We're getting ice now. Not like that though.
People need to be reminded constantly NOT to run gas powered generators in doors and an attached garage is part of the house.
They should also be far enough away from the house to prevent CO from getting back in.
Mark H0 -
As a former Vol Fire Dept Chief, we continued to see this misuse of generators on a regular basis.
Every time we left the incident (many turned out for the worse) we always left with the same question in our minds:
Did these people live in a vacuum and never read a newspaper, watched the TV news or can read and comprehend what is on the generator or in the owners manual???0 -
not a good thing...:(
one thing about any temporary solution....it can have very permanent results. Driving in that stuff is like Russian Roulette at every turn.
when this happens here , the trees snap and break off everywhere and anywhere it is not something that is in the realm of predictable ,..it really is super dangerous for the Electrical crews at that time they really could not price the work that is done. it certainly on a par with Fire and rescue crews. that these Workers can get it done is nothing short of a small miracle. to prove the entrepreneurial spirit is alive and functional there are some people who lash a gen set to the back of the truck and run a bunch of extension type cords out to a few homes in remote cul d sacs during the outage.0 -
Sure they did
They read the newspapers, watched the news and saw all the warnings....but a very powerful phrase kept running through their heads: "That won't happen to me."0 -
Mmmmmmmmmmmm
I smell fire wood!!!!!!
got no choice but to look on the bright side. love my battery and PV panels.0 -
Was rampent up-here too,
during I/S 98,, people running generators in their basements to keep the sump pumps going and the furnace on.
Most were afraid to put them outside as thieves were ripping them off.
Even remember witnessing some fistfights in the bread isle when a few stores did open! Batteries also became a non-existent free for all to be fought over.
Dave0 -
Yup,
We (me and my brother) had a hangar for a while where we slept on occasion. We made bedrooms out of the existing offices. It had a full bath and a kitchen. This would have been in thw wilder days. Were were using a generator one night because the power was out. We had it about 10 feet OUTSIDE with the bay door open. Apparently the wind carried the CO in through the bay door. We all woke up the next morning with the worst headaches we'd ever had. We were lucky we woke up at all.0 -
Glad you are here
and you are 100% correct. It is lucky that any of you woke up at all.

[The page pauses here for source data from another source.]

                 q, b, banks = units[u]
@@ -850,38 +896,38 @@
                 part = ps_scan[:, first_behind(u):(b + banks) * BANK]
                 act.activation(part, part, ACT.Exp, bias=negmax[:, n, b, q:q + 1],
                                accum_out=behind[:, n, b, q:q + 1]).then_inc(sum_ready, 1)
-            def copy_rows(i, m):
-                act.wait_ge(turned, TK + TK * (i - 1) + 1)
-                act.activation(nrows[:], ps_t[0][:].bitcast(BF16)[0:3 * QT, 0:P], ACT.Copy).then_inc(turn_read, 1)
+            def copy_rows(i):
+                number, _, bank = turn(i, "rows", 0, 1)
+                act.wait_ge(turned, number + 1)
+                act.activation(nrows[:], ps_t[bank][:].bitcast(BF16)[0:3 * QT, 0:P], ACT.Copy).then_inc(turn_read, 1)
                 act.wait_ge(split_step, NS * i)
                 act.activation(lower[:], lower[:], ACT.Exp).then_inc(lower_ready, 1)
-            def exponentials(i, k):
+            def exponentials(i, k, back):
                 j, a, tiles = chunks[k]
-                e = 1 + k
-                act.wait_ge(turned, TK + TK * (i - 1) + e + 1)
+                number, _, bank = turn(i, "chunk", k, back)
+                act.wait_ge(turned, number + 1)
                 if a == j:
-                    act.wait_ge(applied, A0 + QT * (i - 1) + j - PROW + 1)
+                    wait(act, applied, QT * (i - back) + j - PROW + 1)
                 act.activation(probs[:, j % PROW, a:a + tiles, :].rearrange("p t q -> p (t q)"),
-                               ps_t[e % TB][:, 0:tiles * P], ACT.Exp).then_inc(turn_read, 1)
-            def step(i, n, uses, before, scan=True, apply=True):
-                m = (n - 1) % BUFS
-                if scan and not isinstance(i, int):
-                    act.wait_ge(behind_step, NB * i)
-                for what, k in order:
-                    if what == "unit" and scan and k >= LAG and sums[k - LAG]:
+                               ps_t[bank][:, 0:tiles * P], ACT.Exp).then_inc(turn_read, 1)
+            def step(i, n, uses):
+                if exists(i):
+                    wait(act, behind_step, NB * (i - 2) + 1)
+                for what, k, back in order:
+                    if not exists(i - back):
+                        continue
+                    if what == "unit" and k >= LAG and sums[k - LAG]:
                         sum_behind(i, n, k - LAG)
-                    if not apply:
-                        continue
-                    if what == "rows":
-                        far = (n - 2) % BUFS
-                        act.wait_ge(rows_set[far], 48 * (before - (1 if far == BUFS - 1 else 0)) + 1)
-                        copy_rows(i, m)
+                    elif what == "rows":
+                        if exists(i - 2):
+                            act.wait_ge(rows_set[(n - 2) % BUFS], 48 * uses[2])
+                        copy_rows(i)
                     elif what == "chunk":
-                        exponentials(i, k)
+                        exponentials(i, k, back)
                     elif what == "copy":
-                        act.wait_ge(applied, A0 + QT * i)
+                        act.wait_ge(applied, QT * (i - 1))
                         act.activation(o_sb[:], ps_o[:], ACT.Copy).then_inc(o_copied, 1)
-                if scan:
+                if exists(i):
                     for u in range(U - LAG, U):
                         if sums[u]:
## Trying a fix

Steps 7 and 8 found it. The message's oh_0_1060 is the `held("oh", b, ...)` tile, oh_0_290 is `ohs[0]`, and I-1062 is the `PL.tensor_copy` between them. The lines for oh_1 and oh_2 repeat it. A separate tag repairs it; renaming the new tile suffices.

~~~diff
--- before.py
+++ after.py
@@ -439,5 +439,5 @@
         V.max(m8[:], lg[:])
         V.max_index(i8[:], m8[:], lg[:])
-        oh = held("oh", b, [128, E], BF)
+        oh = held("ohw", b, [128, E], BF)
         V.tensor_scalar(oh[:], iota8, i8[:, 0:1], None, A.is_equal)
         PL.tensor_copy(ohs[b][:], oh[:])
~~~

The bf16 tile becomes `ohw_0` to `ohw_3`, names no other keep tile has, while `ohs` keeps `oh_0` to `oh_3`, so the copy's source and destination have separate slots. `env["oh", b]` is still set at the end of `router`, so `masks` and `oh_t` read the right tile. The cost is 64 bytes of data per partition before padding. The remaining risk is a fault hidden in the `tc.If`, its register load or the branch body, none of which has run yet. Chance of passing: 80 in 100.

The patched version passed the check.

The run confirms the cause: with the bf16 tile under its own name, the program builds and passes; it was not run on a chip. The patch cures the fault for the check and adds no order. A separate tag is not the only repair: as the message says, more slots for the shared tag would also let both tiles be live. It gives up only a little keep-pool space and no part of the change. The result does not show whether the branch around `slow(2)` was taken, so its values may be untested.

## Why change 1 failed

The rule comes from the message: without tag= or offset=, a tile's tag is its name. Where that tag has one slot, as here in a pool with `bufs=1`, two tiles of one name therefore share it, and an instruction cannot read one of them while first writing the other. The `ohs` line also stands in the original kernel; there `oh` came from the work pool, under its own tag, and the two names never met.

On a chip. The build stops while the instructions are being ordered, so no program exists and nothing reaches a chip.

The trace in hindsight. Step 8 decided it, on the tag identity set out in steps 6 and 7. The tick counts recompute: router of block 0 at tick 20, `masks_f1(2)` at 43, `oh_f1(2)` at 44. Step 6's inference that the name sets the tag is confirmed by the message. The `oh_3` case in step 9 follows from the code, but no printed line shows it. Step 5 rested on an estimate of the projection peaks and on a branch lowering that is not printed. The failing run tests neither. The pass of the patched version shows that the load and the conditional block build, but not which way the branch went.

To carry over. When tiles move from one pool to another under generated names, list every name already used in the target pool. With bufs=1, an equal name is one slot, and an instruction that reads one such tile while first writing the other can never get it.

A few years back I received a news story from Washington state. Big snow storm blocked roads and knocked out power.
A young man was concerned for the well being of his aunt and uncle that lived off the beaten path. Phone calls went un-answered so when he was able, he drove out to check on them. He had to walk the last half mile or so because the road was still snowed in. He found them both, dead.
A generator that had long since run out of gas was in the attached garage and a lead cord was run in to the house so that the door to the garage was left open just a bit for the power cable.
That is all it took.
Ever hear about the cab driver on Long Island? He went home for lunch, he lived in a condo, and pulled the cab into his garage. He left the door open but he also left his cab running because it was so cold. He finished his lunch and went back to work.
The couple that lived above him never woke up again.
A few years ago in Albany NY. Man shows up at the Albany Medical Center complaining of dizziness and nausea. They run a few tests and determine that he has CO poisoning. The doctors ask him where he was. He tells them the name of the HOTEL he was staying at. The ER at AMC calls the hotel and tells them to evacuate the building. A vent pipe
"fell apart" causing the products of combustion to vent into the hotel. The guy felt sick, drove around and found the hospital. Everyone on his floor was dosed.
I have accumulated many news articles over the past years.
Jim Davis, George Kerr and I were asked to do a couple CO seminars at ISH in Chicago. John Hall from The News put this together and he also moderated. I think we had 7 attendees in the morning and one in the afternoon. The ONE that showed in the afternoon walked in by mistake.
I had a better turn out when Scott Milne asked me to speak to his PHCC group in Massachusetts.
I know as a fact that Jim Davis and Tim McElwain have open seats in their classes. Why?
CO is the number one cause of accidental poisoning deaths in north America. Number one.
You set something on fire in a persons house, and that is what we do as plumbing/heating contractors, you should know whether it is a safe fire or not.
You can't tell that by color of the flame either. CO comes in all colors yet it remains colorless.
Only way to be sure is to test with the right equipment. Take the time to learn how to test and how to fix an issue if you should find one. You can charge for this too. Your competition probably doesn't do it so you will be ahead of them in that area. Do you really think that your customers won't appreciate that you are looking over them even when you are not there?
Mark H0 -
Chief here
I also responded to a home with sick children.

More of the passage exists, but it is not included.